Guardiola and his Barcelona side created records, though not, as most of the media claimed, through 'tiki-taka': "I loathe all that passing for the sake of it, all that tiki-taka. It's so much rubbish and has no purpose. You have to pass the ball with a clear intention, with the aim of making it into the opposition's goal. It's not about passing for the sake of it. Don't believe what people say. Barca didn't do tiki-taka! It's completely made up! Don't believe a word of it! In all team sports, the secret is to overload one side of the pitch so that the opponent must tilt its own defence to cope. You overload on one side and draw them in so that they leave the other side weak."

What he did was to get the players to buy into the need to work for the team, even Messi as Dani Alves explains: "The first player to apply the pressure is our best player, Messi. That pressure is the starting point for the entire concept: to be a great team you need to have everybody willing to go hunting for the ball. And you do it for each other." That is why he took what was a great bunch of individuals and made them one of the greatest teams football has ever seen. The problem was that his inexperience began to be exposed by the end.

Firstly Guardiola was unable to recruit players who improved the squad, the one he inherited was a better group than those he left behind. In fairness to him, he was hampered by the change in presidency, with the new president wanting to lower costs, but he was still given a decent budget. Secondly, and this has become a bigger problem throughout his career, Pep has bought into his own media hype about him being a tactical genius and so kept trying to make clever tactical tweaks that did not work.

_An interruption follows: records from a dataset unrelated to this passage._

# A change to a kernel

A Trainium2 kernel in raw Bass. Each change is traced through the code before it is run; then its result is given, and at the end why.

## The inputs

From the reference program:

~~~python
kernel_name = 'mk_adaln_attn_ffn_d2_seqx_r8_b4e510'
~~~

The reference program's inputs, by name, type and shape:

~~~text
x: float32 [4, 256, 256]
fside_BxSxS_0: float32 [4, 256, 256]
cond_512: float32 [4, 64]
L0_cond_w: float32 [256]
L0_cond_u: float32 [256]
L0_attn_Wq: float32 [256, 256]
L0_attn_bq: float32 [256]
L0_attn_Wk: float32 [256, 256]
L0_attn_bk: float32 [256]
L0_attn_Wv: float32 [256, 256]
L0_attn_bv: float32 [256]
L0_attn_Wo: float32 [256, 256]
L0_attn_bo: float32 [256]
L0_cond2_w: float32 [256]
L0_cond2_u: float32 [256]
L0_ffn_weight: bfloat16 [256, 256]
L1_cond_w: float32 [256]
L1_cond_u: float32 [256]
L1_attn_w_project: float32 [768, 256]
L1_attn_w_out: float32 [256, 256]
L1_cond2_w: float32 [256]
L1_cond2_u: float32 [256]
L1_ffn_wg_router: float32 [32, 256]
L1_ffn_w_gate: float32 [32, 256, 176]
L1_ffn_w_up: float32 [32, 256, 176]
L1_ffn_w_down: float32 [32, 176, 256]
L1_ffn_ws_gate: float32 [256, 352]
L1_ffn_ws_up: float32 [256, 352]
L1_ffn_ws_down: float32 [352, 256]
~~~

There is no doubt Guardiola is a fantastic coach that can produce a team that plays the way he wants brilliantly. However that takes time on the training ground to get the players to play that well. Completely throwing away all that good work for a one-off game makes little sense. Pep is going against his strengths as a coach and needs to realise that is why it keeps failing for him. The final problem was that he was let down by the players. Guardiola was clearly worn out, but that was because he was working so hard and doing so much for the players. They let him down by letting their workrate dip. They were no longer playing at 100% and even a tiny dip can make the difference between success and failure at the top level.